The Marxist roots of black liberation theology

    What is black liberation theology, anyway? Barack Obama's former pastor, Jeremiah Wright, catapulted black liberation theology onto a national stage when America discovered Trinity United Church of Christ. Understanding the background of the movement might give better clarity into Wright's recent vitriolic preaching. A clear definition of black theology was first given formulation in 1969 by the National Committee of Black Church Men in the midst of the civil rights movement:

    Black theology is a theology of black liberation. It seeks to plumb the black condition in the light of God's revelation in Jesus Christ, so that the black community can see that the Gospel is commensurate with the achievements of black humanity. Black theology is a theology of "blackness." It is the affirmation of black humanity that emancipates black people from white racism, thus providing authentic freedom for both white and black people. It affirms the humanity of white people in that it says "no" to the encroachment of white oppression.

    In the 1960s, black churches began to focus their attention beyond helping blacks cope with national racial discrimination, particularly in urban areas.

    The notion of "blackness" is not merely a reference to skin color, but rather is a symbol of oppression that can be applied to all persons of color who have a history of oppression (except whites, of course). So in this sense, as Wright notes, "Jesus was a poor black man" because he lived in oppression at the hands of "rich white people." The overall emphasis of black liberation theology is the black struggle for liberation from various forms of "white racism" and oppression.

    James Cone, the chief architect of black liberation theology in his book A Black Theology of Liberation (1970), develops black theology as a system. In this new formulation, Christian theology is a theology of liberation – "a rational study of the being of God in the world in light of the existential situation of an oppressed community, relating the forces of liberation to the essence of the Gospel, which is Jesus Christ," writes Cone. Black consciousness and the black experience of oppression orient black liberation theology – i.e., one of victimization from white oppression.

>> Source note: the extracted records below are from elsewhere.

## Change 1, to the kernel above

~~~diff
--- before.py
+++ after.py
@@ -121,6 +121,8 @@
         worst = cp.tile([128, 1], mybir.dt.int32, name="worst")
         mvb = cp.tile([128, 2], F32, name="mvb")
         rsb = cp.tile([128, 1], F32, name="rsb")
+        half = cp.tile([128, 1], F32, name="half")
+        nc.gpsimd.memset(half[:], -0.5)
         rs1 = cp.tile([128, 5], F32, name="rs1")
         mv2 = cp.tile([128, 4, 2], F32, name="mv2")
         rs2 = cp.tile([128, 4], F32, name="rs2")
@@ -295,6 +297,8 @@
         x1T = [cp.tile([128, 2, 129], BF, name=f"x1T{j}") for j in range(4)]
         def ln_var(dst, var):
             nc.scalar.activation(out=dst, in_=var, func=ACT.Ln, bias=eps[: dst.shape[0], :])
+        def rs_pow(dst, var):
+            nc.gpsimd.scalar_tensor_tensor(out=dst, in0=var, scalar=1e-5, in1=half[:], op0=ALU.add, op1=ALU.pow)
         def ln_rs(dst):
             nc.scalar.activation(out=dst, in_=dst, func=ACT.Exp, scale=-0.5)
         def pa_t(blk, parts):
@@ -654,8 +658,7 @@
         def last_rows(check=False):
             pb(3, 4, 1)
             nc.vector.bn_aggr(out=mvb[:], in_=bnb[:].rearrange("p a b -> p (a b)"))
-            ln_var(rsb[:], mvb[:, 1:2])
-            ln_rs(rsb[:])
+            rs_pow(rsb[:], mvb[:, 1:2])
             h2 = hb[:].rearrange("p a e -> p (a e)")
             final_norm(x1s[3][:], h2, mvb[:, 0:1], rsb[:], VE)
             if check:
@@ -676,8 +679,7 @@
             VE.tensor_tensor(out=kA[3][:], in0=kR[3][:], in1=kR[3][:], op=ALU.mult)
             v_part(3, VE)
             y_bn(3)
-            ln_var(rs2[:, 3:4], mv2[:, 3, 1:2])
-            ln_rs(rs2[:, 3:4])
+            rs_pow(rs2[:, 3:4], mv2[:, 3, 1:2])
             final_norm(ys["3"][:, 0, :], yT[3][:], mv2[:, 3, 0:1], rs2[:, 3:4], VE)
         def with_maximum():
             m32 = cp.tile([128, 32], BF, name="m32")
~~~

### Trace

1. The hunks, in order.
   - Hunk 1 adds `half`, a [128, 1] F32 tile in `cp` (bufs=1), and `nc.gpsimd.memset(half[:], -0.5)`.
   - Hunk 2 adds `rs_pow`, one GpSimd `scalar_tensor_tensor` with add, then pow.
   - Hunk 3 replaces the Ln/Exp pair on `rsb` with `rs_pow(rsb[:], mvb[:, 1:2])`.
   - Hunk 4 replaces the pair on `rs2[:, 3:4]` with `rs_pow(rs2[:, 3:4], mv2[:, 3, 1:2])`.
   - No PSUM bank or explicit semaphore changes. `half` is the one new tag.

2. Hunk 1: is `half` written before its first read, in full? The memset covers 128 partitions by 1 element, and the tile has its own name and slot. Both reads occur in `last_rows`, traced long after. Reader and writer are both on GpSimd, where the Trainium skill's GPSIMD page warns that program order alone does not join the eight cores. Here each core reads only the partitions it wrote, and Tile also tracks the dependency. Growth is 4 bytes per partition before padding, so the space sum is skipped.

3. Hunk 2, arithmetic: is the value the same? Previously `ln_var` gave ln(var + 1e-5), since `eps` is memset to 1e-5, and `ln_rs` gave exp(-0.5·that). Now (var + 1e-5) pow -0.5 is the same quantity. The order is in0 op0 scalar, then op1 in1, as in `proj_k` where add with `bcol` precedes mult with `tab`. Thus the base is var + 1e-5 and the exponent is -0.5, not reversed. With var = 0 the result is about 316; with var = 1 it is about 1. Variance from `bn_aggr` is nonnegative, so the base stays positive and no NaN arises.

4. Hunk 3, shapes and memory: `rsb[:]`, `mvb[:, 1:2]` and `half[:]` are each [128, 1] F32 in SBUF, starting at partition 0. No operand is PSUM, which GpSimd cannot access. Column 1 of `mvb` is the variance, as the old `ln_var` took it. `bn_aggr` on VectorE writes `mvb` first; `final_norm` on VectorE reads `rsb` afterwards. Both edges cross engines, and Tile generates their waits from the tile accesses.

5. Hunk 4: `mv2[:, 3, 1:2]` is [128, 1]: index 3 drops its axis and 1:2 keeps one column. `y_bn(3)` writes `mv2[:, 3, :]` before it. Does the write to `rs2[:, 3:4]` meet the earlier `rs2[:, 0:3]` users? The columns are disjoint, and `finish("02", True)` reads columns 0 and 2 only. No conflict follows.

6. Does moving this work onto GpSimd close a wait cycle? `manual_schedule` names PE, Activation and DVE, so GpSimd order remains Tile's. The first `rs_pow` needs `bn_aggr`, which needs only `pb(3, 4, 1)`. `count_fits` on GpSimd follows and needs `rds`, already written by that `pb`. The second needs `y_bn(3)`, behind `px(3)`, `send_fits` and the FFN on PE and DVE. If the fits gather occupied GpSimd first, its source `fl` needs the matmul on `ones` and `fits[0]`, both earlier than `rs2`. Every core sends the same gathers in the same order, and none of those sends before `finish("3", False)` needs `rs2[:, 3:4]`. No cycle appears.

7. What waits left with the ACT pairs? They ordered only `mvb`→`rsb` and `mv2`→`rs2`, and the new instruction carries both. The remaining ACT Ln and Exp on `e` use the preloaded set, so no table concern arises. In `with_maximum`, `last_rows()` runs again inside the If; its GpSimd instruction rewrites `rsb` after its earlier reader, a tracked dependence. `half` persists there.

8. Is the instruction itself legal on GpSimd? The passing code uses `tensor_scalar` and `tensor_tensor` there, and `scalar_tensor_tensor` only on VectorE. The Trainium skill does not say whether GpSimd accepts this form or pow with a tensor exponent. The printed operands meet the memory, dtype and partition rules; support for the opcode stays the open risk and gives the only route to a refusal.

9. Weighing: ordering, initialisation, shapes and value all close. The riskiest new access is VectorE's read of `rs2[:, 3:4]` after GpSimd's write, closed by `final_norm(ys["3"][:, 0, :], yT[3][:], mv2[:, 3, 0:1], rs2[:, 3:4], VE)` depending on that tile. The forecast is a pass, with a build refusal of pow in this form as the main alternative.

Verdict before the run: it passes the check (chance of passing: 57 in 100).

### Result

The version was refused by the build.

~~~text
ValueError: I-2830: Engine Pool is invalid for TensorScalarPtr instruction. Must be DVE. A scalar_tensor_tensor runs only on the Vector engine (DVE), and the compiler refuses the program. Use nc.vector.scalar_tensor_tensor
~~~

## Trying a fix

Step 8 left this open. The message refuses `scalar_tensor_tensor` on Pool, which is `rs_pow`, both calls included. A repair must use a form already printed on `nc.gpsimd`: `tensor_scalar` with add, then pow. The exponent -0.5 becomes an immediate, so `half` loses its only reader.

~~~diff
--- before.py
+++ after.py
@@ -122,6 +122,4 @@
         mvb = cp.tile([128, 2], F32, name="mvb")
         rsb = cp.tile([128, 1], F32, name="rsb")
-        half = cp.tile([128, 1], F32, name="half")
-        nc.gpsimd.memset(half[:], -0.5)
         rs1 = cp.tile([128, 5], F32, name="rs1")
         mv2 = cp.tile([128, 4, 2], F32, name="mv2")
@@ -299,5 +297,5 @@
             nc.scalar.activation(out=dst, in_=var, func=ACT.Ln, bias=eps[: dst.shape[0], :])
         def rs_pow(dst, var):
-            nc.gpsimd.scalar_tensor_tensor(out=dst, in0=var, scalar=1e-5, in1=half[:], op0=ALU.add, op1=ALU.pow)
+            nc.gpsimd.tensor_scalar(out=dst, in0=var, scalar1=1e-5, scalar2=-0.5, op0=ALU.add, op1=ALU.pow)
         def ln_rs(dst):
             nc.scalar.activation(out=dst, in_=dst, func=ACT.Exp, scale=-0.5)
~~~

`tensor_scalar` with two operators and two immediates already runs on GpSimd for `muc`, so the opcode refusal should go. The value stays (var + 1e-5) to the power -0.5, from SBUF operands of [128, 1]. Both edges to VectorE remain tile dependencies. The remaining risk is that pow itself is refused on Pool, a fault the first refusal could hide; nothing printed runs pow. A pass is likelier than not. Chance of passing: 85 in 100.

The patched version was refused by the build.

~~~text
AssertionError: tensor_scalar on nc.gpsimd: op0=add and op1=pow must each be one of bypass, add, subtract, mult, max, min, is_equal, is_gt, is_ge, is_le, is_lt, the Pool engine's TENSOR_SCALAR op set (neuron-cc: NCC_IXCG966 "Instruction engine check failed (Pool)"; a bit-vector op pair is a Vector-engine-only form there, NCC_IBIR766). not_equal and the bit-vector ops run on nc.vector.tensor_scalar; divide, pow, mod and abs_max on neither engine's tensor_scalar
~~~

    One of the tasks of black theology, says Cone, is to analyze the nature of the Gospel of Jesus Christ in light of the experience of oppressed blacks. For Cone, no theology is Christian theology unless it arises from oppressed communities and interprets Jesus' work as that of liberation. Christian theology is understood in terms of systemic and structural relationships between two main groups: victims (the oppressed) and victimizers (oppressors). In Cone's context, writing in the late 1960s and early 1970s, the great event of Christ's liberation was freeing African Americans from the centuries-old tyranny of white racism and white oppression.

    American white theology, which Cone never clearly defines, is charged with having failed to help blacks in the struggle for liberation. Black theology exists, because "white religionists" failed to relate the Gospel of Jesus to the pain of being black in a white racist society.

    For black theologians, since white Americans do not have the ability to recognize the humanity in persons of color, blacks need their own theology to affirm their identity in terms of a reality that is anti-black. “Blackness” stands for all victims of white oppression. "White theology," when formed in isolation from the black experience, becomes a theology of white oppressors, serving as divine sanction from criminal acts committed against blacks. Cone argues that even those white theologians who try to connect theology to black suffering rarely utter a word that is relevant to the black experience in America. White theology is not Christian theology at all. There is but one guiding principle of black theology: an unqualified commitment to the black community as that community seeks to define its existence in the light of God's liberating work in the world.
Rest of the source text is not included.